Книга Симона Визенталя — это подсолнух не на могиле. Эти гордые, обращенные к солнцу цветы напоминают мне несломленных, непреклонных в своем достоинстве людей. Не отчаяние после прочтения «Подсолнуха», а вера в Человека, который силен сомнениями, а не утверждениями. В конце книги Визенталь не подводит черту, а приводит к вопросу: «Должен ли, мог ли он простить?»
В годы детства — до тридцать третьего — Карл был, безусловно, «хорошим мальчиком». «Эпоха, презревшая милосердие и человечность, сделала из него убийцу» (Визенталь). Да, то была эпоха, презревшая совесть, порядочность, достоинство, честь… Сколько людей было у нее на поводу! Но сколько противостояли, каждый в силу своих возможностей, и не теряли человеческого достоинства, когда его унижали. Один предавал, другой спасал, один отворачивался, другой хоть взглядом, хоть словом шел навстречу. И праведнику, спасшему еврея, и соседу, отдавшему маленькой еврейской девочке кусок хлеба, — для всего этого требовалось. казалось бы, совсем немного, но и очень, как выяснилось, много — быть ЧЕЛОВЕКОМ. Самое высокое призвание человека — быть им. Но как же это непросто!
Быть ЧЕЛОВЕКОМ — не данность, а выбор, который требует мужества, и потому вправе ли мы клеймить тех, у кого не хватило на это сил? Кто не убивал, но и не спасал, не доносил, но и не отказывался поносить в общем хоре, прячась за чужие спины? Вправе ли мы судить их? Нет, пусть живут, но и прощать нет сил.
Когда трусость и мелкость человека загоняют меня в угол и становится так плохо, что хоть в петлю лезь, я призываю на помощь тех, кого теперь буду называть «подсолнухами» за их несгибаемую порядочность.
«Сможем ли мы когда-нибудь достичь того, чтобы люди, подобные Карлу, не становились убийцами?» — это, наверно, самый главный вопрос из тех, многочисленных, который поставил перед нами, своими читателями, Симон Визенталь. Не знаю. Но одно все-таки знаю — если есть на свете такие люди, как Визенталь, — сможем. Понимаю, они и раньше были, что не помешало фашизму на какое-то время победить. Они и сейчас есть, а национал-патриоты во всем мире поднимают голову, в том числе в стране, победившей фашизм. Но усилиями Визенталя и таких, как он, собираются в Стокгольме на Всемирный конгресс главы государств, чтобы сказать — память о Холокосте жжет наши сердца, и мы сделаем все, чтобы каждый государственный муж остановил фашизм в его зародыше.
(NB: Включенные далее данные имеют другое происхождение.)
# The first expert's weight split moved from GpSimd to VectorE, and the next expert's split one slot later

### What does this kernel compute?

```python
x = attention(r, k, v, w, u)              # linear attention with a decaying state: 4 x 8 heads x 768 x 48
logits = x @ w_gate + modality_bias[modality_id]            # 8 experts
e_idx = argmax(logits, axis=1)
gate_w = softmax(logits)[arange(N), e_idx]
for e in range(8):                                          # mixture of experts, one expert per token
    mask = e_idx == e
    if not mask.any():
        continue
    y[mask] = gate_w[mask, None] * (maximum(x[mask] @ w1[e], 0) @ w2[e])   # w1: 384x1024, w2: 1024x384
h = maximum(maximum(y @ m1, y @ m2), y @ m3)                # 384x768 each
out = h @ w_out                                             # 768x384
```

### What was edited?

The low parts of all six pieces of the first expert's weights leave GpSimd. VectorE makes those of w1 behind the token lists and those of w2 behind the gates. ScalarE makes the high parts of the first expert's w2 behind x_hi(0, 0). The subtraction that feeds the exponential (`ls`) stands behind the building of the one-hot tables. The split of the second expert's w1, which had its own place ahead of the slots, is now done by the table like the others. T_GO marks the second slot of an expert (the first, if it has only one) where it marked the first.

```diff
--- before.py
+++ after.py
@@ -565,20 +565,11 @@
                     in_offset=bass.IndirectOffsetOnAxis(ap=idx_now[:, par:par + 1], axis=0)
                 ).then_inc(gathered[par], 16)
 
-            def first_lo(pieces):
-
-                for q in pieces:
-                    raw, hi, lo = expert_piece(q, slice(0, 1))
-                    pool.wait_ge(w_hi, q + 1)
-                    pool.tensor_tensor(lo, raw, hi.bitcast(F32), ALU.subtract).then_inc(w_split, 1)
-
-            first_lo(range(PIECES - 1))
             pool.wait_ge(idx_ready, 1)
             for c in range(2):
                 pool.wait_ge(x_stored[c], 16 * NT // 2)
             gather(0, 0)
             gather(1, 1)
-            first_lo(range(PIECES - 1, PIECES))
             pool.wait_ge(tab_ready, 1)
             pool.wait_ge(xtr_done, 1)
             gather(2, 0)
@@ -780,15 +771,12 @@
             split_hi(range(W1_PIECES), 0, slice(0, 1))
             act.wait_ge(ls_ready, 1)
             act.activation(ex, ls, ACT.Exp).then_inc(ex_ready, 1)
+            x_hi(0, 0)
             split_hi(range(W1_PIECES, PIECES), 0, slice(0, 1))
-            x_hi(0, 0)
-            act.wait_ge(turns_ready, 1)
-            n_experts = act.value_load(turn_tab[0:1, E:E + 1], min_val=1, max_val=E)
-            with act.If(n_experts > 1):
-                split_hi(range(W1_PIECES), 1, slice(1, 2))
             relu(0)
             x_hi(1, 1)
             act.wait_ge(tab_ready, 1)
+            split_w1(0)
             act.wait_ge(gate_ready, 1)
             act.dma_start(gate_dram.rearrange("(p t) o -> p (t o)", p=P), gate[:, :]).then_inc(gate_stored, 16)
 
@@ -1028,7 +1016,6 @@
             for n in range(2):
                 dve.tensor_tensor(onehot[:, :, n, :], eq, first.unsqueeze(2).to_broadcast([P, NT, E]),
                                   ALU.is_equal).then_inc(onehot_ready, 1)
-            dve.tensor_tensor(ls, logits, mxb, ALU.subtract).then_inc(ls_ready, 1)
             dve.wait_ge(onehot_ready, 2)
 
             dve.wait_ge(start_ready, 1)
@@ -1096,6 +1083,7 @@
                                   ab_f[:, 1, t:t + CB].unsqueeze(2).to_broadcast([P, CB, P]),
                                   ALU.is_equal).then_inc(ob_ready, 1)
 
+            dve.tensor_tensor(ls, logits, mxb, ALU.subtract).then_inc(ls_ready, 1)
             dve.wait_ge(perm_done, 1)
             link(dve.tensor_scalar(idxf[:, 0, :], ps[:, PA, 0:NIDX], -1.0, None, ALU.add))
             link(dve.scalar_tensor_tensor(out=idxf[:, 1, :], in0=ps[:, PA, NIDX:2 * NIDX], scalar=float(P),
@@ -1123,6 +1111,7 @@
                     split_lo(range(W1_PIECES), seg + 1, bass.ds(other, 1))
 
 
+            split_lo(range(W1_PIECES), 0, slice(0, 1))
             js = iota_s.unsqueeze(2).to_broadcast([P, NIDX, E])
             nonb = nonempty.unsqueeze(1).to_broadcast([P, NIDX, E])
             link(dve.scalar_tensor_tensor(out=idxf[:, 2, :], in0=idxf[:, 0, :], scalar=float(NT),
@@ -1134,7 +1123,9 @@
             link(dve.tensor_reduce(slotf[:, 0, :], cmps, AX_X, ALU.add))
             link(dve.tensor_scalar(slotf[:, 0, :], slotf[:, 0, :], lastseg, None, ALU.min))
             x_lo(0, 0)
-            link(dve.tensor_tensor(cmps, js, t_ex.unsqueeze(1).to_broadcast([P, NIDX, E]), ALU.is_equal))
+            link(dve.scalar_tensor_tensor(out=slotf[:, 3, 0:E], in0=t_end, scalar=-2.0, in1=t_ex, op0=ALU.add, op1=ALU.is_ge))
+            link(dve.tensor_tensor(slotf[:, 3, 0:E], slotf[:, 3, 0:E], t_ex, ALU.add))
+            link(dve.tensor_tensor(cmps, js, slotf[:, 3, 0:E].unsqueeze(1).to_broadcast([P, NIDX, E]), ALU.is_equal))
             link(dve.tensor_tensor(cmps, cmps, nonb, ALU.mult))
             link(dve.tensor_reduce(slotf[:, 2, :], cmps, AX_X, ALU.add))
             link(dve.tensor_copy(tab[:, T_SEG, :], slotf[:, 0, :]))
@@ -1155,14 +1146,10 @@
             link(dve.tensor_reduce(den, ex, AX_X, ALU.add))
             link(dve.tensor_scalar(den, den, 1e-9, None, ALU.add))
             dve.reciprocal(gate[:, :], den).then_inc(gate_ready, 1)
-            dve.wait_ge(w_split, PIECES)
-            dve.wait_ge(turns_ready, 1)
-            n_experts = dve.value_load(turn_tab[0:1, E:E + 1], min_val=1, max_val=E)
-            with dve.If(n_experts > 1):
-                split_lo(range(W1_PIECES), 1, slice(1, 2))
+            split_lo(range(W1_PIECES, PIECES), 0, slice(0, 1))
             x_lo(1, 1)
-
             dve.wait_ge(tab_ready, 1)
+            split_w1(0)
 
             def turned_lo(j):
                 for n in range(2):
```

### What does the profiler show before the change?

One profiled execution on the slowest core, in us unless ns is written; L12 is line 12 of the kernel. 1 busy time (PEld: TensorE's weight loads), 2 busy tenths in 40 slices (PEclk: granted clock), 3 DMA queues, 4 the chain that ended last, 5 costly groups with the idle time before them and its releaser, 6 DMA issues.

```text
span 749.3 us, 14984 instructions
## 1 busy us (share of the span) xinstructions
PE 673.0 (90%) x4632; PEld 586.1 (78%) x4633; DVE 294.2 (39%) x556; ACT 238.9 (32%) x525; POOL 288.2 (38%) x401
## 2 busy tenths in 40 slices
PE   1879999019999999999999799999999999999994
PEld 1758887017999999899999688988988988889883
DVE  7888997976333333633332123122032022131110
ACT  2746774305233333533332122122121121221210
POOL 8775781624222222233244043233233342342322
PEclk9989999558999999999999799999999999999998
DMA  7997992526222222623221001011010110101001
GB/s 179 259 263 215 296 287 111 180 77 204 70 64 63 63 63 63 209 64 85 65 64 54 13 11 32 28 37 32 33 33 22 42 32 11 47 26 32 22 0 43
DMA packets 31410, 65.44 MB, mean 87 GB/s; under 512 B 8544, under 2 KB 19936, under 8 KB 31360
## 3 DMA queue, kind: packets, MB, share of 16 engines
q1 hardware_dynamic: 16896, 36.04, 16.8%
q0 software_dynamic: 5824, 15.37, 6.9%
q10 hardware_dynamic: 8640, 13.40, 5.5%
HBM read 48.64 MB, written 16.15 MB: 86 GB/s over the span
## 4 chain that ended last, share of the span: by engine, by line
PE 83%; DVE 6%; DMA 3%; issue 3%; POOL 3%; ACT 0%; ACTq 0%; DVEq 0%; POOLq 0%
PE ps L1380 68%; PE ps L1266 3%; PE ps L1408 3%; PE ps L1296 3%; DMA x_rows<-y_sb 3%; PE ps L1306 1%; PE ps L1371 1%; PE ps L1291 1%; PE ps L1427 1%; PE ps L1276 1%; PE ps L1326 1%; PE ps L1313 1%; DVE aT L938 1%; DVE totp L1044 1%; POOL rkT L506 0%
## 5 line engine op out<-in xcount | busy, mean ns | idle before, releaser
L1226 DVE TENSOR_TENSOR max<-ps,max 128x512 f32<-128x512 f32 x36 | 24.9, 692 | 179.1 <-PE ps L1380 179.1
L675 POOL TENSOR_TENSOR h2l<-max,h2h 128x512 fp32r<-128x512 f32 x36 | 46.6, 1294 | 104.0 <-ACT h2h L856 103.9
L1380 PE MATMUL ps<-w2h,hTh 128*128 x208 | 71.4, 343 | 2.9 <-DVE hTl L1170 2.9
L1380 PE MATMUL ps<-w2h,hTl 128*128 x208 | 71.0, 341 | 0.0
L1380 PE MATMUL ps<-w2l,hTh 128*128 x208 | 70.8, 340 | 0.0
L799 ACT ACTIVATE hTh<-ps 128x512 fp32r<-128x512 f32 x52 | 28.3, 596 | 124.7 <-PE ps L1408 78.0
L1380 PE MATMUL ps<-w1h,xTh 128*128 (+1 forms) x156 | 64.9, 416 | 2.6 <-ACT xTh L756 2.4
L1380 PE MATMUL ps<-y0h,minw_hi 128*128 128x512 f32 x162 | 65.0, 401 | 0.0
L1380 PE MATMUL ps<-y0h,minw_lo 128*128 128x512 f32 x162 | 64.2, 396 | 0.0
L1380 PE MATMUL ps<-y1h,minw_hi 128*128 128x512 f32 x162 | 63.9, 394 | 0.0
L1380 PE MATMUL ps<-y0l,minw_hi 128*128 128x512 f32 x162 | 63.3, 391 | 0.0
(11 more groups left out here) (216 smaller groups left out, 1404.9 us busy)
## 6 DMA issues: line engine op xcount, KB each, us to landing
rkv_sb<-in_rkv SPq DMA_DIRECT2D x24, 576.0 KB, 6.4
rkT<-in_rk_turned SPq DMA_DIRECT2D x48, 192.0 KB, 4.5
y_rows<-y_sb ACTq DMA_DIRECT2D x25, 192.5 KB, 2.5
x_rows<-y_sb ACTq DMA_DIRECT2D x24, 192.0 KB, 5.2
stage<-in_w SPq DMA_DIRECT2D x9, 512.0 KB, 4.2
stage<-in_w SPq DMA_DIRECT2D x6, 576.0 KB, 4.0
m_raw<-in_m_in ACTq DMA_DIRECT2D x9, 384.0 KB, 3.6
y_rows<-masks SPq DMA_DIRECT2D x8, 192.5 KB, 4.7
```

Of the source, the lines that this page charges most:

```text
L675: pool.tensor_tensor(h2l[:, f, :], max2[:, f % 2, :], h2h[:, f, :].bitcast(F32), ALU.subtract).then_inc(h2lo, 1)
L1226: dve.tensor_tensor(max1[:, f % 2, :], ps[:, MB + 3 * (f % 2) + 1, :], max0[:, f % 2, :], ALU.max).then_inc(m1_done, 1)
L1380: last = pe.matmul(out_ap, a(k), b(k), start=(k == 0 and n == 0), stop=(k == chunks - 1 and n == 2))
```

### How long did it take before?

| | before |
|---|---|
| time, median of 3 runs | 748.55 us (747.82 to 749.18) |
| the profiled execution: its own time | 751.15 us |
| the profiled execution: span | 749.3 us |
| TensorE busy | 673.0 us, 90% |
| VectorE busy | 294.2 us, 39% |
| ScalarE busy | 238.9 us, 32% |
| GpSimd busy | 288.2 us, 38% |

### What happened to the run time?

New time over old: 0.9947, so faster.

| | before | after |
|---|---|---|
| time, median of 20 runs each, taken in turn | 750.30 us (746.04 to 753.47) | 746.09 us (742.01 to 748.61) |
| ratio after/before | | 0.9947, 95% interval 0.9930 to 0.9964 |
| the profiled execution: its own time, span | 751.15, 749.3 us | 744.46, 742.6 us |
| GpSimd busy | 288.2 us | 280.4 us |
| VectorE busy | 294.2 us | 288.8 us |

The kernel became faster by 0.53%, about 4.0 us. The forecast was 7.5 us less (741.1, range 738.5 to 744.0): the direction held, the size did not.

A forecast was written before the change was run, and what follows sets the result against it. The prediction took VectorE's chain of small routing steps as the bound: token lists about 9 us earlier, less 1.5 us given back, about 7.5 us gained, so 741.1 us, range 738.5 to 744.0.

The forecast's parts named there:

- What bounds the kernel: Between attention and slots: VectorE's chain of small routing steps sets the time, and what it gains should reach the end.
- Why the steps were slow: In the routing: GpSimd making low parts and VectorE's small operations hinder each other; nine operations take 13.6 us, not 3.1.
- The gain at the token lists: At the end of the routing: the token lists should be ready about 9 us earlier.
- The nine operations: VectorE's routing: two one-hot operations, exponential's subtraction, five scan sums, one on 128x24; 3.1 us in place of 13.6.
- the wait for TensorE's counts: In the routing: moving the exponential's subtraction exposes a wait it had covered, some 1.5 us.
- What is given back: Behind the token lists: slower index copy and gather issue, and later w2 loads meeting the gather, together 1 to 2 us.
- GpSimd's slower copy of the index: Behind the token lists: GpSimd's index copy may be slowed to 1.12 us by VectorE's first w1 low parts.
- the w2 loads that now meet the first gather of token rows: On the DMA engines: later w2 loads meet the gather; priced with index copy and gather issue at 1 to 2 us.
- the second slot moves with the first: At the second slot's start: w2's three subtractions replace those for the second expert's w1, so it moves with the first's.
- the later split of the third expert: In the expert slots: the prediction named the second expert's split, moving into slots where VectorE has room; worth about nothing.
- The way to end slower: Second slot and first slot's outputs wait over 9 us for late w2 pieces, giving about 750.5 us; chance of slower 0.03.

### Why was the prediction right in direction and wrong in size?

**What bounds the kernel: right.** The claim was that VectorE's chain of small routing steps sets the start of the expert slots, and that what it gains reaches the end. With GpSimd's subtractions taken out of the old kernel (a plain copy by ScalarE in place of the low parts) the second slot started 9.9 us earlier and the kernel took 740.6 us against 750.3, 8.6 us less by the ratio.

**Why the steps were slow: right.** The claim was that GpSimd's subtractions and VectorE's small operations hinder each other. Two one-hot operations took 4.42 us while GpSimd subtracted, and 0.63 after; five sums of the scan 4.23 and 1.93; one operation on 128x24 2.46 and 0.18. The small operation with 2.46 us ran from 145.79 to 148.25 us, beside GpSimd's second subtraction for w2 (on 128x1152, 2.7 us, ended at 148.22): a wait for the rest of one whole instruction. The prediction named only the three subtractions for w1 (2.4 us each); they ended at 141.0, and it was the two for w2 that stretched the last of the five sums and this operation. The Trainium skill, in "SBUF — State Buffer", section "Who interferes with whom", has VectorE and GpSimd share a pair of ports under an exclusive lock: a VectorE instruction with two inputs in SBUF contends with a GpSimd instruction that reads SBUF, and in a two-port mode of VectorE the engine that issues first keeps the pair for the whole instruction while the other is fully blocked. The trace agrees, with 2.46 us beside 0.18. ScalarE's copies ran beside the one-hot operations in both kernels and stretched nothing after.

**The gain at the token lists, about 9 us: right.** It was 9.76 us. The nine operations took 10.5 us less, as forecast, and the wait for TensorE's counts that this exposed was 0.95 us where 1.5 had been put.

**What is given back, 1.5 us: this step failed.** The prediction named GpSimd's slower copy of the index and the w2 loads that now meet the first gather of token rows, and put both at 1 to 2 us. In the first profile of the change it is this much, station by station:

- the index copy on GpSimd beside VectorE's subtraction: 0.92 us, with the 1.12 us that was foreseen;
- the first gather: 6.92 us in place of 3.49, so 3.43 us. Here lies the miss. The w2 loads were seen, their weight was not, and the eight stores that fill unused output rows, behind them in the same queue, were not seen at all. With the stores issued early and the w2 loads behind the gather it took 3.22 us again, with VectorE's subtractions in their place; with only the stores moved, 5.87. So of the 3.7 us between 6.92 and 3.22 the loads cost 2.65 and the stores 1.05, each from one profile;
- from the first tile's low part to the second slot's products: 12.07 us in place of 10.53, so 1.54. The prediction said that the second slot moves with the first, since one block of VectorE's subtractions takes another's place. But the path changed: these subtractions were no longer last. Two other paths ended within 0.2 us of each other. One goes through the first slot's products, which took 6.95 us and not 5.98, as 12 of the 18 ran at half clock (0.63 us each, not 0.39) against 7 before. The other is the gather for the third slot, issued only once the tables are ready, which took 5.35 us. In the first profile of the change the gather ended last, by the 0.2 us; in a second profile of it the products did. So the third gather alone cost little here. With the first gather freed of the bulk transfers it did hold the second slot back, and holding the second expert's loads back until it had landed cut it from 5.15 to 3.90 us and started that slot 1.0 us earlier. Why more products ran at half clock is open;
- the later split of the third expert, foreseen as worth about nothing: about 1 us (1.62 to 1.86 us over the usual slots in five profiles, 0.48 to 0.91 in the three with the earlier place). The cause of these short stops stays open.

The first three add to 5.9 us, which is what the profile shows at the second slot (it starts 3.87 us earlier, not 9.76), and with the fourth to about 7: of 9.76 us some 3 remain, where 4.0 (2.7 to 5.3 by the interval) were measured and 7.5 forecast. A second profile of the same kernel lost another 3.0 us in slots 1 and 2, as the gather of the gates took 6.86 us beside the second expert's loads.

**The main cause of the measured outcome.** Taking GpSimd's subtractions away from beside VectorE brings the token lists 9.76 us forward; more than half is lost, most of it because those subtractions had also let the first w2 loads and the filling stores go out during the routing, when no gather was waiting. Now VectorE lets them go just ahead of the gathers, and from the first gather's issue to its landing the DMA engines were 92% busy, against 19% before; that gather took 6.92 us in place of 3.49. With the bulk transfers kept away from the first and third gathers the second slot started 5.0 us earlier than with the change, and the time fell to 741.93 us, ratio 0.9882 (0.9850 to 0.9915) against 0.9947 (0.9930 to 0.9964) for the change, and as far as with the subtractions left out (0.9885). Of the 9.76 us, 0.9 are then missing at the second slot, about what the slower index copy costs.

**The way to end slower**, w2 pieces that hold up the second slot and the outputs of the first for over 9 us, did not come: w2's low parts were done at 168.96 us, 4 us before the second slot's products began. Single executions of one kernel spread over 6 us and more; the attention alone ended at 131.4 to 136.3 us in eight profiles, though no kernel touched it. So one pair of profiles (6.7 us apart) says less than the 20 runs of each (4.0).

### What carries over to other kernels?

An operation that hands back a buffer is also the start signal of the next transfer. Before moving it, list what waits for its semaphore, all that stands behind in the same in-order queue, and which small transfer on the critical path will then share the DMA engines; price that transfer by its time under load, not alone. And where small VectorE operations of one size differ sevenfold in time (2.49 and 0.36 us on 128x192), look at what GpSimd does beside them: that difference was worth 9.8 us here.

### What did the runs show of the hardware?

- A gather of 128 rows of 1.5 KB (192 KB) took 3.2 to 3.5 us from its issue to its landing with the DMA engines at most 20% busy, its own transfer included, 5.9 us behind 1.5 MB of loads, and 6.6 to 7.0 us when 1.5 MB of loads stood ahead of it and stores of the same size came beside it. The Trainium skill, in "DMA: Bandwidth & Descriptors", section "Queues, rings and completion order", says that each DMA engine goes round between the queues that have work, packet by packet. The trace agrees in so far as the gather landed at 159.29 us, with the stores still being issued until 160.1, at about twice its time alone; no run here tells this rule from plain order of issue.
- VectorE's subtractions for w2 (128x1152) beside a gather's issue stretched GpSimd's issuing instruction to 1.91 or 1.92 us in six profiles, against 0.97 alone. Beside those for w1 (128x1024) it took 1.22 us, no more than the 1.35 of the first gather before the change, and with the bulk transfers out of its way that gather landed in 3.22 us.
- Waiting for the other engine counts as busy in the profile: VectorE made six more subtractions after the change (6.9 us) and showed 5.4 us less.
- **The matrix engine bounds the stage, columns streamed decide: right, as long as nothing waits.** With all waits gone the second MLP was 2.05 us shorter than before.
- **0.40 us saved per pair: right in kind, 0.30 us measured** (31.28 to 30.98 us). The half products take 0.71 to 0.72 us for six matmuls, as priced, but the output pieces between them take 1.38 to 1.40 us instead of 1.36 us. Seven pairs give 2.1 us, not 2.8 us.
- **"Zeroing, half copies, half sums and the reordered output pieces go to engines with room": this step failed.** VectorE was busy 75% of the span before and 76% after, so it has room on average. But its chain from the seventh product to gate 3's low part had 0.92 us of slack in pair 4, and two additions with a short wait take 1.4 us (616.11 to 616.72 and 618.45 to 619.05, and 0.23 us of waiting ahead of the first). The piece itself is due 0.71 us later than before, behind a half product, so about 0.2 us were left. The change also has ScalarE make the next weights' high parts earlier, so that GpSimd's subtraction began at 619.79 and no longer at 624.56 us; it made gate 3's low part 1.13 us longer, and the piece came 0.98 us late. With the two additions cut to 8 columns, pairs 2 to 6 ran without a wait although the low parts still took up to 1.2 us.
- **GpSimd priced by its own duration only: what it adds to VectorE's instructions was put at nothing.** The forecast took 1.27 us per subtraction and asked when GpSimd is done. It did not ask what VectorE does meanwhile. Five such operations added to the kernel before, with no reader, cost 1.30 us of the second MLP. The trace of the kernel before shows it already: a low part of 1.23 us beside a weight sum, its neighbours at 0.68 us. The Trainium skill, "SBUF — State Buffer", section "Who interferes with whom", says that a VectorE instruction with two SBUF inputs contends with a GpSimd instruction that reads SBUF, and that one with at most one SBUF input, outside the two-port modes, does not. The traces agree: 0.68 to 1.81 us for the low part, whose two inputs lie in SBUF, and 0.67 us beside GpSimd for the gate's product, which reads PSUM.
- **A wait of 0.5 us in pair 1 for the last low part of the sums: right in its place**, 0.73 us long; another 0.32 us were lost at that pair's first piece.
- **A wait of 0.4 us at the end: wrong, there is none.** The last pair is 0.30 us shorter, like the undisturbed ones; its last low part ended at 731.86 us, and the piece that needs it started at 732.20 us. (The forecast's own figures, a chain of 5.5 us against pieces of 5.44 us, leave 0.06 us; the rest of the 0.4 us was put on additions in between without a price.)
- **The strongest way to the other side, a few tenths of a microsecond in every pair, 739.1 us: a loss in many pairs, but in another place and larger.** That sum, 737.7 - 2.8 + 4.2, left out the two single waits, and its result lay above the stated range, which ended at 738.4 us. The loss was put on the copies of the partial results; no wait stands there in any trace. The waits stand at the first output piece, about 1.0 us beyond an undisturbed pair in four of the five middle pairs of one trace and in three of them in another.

Это мощно, громко, это на самом верху. А мне хочется спуститься вниз, к самым обыкновенным людям, которые возвышались «подсолнухами» во мраке страха и морального растления.
И возникают из небытия скромные, незаметные для истории люди, которые продемонстрировали мне величие души. Они не совершали подвиг — они просто оставались людьми, чей нравственный кодекс был их сутью, а не «моральным кодексом коммуниста», который не имел никакого отношения ни к человеку, ни к его морали. Вот приходит вечером «поразмять мозги» (как он говорил) большеголовый, худой, прокуренный до хрипоты Федор Кондратьевич — папин друг, обыкновенный инженер — не главный, не полуглавный. Выпивается, наверно, литр чая, съедаются все бабушкины оладушки, и, ничего не решив, как всегда, не договорив про что-то самое важное, они расходятся. Дядя Федор уходит, оставив в пепельнице кучу выкуренных до основания папирос, на вешалке, как всегда, кашне или перчатки. «Это чтобы вернуться», — говорил он на пороге. Но однажды он не вернулся — папу арестовали, а наш любимый Федор Кондратьевич тяжело заболел и вскоре умер. Его жена потом рассказала нам, что, когда его вызывали на Лубянку, он собрался и пошел — не пошел, а с трудом дошел. Вечером того же дня, хотя он понимал, что телефон прослушивается, он позвонил маме и попросил ее прийти. Он рассказывал, что на допросе говорил о папе только хорошие слова («А какие я еще мог говорить о Ефреме?»), что когда увидел папу, то заплакал — «так Ефрем похудел — кожа да кости». Когда папа вернулся, первое, что он спросил: «Жив ли Федор?» И еще сказал, что все эти страшные годы в лагере вспоминал, с каким достоинством Федор вел себя на очной ставке, и на все угрозы следователя засадить его, Федор Кондратьевич — истинно русский интеллигент, как всегда говорил о нем папа, — отвечал: «Я знаю Ефрема двадцать лет, он честнейший человек». Допрос длился шесть часов, дядя Федор два раза терял сознание, но они ничего от него не добились.